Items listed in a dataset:
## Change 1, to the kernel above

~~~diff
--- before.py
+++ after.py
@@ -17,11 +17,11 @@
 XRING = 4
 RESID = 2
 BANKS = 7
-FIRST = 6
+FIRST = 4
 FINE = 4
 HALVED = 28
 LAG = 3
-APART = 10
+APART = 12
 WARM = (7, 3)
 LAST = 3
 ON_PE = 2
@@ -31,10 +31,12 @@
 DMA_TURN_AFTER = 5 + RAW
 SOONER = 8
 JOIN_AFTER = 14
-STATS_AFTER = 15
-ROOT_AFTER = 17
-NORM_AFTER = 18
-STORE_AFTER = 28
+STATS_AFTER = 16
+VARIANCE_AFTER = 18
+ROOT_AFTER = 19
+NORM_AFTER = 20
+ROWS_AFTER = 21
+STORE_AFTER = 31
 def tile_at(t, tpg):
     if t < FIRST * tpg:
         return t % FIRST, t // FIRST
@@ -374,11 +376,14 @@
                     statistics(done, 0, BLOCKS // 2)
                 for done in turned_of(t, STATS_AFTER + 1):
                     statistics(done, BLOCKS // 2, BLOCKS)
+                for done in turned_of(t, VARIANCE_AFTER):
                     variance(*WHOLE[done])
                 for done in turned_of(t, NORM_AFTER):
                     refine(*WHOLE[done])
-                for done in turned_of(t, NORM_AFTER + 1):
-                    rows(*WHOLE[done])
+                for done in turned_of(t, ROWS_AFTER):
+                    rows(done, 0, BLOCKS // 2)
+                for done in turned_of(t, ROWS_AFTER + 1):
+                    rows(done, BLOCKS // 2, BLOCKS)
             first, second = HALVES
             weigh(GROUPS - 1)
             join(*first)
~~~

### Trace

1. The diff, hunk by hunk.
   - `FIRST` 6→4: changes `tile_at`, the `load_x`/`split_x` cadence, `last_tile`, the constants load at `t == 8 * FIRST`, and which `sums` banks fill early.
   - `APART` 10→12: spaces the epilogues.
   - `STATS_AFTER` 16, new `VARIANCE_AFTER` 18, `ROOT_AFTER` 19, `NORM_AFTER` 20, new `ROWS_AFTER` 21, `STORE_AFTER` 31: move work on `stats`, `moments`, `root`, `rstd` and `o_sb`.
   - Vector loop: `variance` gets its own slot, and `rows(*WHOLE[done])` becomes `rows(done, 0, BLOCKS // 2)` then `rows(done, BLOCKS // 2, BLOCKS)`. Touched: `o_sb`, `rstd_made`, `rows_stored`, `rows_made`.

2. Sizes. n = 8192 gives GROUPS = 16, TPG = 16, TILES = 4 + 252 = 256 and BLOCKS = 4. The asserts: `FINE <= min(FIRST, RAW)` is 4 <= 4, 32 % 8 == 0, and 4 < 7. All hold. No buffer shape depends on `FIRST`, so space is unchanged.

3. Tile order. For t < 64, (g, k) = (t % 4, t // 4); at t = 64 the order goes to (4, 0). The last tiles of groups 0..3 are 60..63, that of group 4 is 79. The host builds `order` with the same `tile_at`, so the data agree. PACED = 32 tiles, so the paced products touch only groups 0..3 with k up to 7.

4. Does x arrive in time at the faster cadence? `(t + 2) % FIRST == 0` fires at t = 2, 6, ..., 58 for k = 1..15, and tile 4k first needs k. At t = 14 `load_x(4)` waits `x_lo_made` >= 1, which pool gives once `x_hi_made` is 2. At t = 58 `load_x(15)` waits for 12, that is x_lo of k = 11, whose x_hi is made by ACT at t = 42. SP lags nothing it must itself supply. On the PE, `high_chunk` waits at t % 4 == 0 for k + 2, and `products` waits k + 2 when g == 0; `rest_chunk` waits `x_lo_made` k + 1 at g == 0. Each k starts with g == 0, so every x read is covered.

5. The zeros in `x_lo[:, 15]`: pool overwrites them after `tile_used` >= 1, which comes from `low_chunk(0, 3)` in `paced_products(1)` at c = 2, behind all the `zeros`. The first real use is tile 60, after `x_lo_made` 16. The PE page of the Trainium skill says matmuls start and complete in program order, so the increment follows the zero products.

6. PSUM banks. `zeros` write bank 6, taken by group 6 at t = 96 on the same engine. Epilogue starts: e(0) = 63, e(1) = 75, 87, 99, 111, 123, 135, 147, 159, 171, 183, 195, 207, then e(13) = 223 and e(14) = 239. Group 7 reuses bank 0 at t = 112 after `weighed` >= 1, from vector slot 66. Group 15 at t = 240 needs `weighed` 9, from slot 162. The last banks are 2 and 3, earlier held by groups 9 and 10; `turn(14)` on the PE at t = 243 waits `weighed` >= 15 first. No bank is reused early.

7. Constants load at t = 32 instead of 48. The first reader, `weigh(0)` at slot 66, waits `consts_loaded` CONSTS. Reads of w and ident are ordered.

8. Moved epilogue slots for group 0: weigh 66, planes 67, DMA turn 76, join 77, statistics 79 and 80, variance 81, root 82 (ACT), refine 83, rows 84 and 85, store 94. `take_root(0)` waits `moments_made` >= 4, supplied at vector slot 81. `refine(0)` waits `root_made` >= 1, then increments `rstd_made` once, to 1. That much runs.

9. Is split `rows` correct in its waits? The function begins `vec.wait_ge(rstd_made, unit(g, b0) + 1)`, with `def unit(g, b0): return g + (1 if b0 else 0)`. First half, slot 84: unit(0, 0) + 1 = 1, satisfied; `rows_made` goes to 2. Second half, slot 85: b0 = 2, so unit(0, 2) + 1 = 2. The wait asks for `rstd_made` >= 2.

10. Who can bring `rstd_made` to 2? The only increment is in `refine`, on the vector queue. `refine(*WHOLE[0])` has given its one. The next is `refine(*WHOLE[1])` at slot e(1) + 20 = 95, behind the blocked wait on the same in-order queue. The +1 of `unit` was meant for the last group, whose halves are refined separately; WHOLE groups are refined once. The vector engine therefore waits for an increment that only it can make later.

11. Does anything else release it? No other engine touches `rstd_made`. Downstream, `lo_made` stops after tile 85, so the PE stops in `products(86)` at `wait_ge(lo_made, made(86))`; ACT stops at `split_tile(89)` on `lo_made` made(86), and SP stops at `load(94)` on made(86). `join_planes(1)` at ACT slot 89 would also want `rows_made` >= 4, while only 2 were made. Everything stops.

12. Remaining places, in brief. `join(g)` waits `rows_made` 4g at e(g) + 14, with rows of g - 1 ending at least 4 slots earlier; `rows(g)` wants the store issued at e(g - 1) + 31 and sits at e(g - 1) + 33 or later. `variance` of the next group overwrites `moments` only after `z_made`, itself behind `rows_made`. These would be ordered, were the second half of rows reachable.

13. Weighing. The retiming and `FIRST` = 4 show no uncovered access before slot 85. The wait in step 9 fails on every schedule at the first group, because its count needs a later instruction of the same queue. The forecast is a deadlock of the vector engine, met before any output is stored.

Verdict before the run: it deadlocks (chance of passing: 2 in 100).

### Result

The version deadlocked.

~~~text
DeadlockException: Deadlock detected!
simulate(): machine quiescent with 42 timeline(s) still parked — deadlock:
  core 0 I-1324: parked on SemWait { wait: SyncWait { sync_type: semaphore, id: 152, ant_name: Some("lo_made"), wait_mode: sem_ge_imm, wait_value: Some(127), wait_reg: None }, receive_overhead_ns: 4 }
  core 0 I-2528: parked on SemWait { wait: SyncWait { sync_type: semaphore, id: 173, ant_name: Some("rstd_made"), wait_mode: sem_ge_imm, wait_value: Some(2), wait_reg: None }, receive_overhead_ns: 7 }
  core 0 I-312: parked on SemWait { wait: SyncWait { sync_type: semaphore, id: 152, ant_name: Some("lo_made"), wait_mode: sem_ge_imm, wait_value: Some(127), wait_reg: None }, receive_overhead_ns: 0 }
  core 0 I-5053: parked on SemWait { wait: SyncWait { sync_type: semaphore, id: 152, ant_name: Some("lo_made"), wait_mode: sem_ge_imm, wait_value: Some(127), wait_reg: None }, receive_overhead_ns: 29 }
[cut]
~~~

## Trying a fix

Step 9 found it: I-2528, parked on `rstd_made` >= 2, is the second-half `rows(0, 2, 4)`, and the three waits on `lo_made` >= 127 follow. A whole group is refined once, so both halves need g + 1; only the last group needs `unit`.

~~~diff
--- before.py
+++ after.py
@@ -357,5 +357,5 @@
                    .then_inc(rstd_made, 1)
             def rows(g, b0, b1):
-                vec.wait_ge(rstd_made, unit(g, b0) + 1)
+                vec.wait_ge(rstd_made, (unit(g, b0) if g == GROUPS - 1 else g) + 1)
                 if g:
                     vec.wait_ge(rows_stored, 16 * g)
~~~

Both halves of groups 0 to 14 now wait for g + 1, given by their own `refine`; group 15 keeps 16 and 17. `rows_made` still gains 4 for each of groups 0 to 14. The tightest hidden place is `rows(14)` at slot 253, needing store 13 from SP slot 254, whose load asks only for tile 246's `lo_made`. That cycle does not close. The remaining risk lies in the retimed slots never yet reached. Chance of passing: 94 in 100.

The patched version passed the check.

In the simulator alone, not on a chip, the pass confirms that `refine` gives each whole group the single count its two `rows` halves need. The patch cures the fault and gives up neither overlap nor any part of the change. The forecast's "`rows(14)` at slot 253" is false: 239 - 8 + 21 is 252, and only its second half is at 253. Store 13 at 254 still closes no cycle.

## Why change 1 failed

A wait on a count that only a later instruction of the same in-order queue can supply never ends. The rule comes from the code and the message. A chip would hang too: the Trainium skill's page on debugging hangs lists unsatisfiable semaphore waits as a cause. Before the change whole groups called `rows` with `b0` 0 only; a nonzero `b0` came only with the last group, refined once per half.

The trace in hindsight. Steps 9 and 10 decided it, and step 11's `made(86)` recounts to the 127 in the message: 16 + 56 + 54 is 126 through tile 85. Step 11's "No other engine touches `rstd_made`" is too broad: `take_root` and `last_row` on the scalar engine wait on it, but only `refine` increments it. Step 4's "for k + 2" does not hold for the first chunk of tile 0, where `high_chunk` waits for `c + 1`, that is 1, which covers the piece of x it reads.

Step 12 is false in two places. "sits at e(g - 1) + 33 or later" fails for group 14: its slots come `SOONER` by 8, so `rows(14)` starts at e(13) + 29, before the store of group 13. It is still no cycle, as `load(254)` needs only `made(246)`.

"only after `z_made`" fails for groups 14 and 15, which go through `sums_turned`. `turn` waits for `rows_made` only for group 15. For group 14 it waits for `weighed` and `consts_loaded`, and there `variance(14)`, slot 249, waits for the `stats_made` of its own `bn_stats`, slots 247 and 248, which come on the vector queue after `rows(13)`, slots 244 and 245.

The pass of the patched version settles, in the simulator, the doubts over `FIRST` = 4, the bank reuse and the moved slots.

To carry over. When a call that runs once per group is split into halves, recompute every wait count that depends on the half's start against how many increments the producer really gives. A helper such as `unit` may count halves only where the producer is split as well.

Exercise. Both the first line of the data above and the line with "gets its own" must be included; please return exactly those lines and the ones between them.

Task result.
## Change 1, to the kernel above

~~~diff
--- before.py
+++ after.py
@@ -17,11 +17,11 @@
 XRING = 4
 RESID = 2
 BANKS = 7
-FIRST = 6
+FIRST = 4
 FINE = 4
 HALVED = 28
 LAG = 3
-APART = 10
+APART = 12
 WARM = (7, 3)
 LAST = 3
 ON_PE = 2
@@ -31,10 +31,12 @@
 DMA_TURN_AFTER = 5 + RAW
 SOONER = 8
 JOIN_AFTER = 14
-STATS_AFTER = 15
-ROOT_AFTER = 17
-NORM_AFTER = 18
-STORE_AFTER = 28
+STATS_AFTER = 16
+VARIANCE_AFTER = 18
+ROOT_AFTER = 19
+NORM_AFTER = 20
+ROWS_AFTER = 21
+STORE_AFTER = 31
 def tile_at(t, tpg):
     if t < FIRST * tpg:
         return t % FIRST, t // FIRST
@@ -374,11 +376,14 @@
                     statistics(done, 0, BLOCKS // 2)
                 for done in turned_of(t, STATS_AFTER + 1):
                     statistics(done, BLOCKS // 2, BLOCKS)
+                for done in turned_of(t, VARIANCE_AFTER):
                     variance(*WHOLE[done])
                 for done in turned_of(t, NORM_AFTER):
                     refine(*WHOLE[done])
-                for done in turned_of(t, NORM_AFTER + 1):
-                    rows(*WHOLE[done])
+                for done in turned_of(t, ROWS_AFTER):
+                    rows(done, 0, BLOCKS // 2)
+                for done in turned_of(t, ROWS_AFTER + 1):
+                    rows(done, BLOCKS // 2, BLOCKS)
             first, second = HALVES
             weigh(GROUPS - 1)
             join(*first)
~~~

### Trace

1. The diff, hunk by hunk.
   - `FIRST` 6→4: changes `tile_at`, the `load_x`/`split_x` cadence, `last_tile`, the constants load at `t == 8 * FIRST`, and which `sums` banks fill early.
   - `APART` 10→12: spaces the epilogues.
   - `STATS_AFTER` 16, new `VARIANCE_AFTER` 18, `ROOT_AFTER` 19, `NORM_AFTER` 20, new `ROWS_AFTER` 21, `STORE_AFTER` 31: move work on `stats`, `moments`, `root`, `rstd` and `o_sb`.
   - Vector loop: `variance` gets its own slot, and `rows(*WHOLE[done])` becomes `rows(done, 0, BLOCKS // 2)` then `rows(done, BLOCKS // 2, BLOCKS)`. Touched: `o_sb`, `rstd_made`, `rows_stored`, `rows_made`.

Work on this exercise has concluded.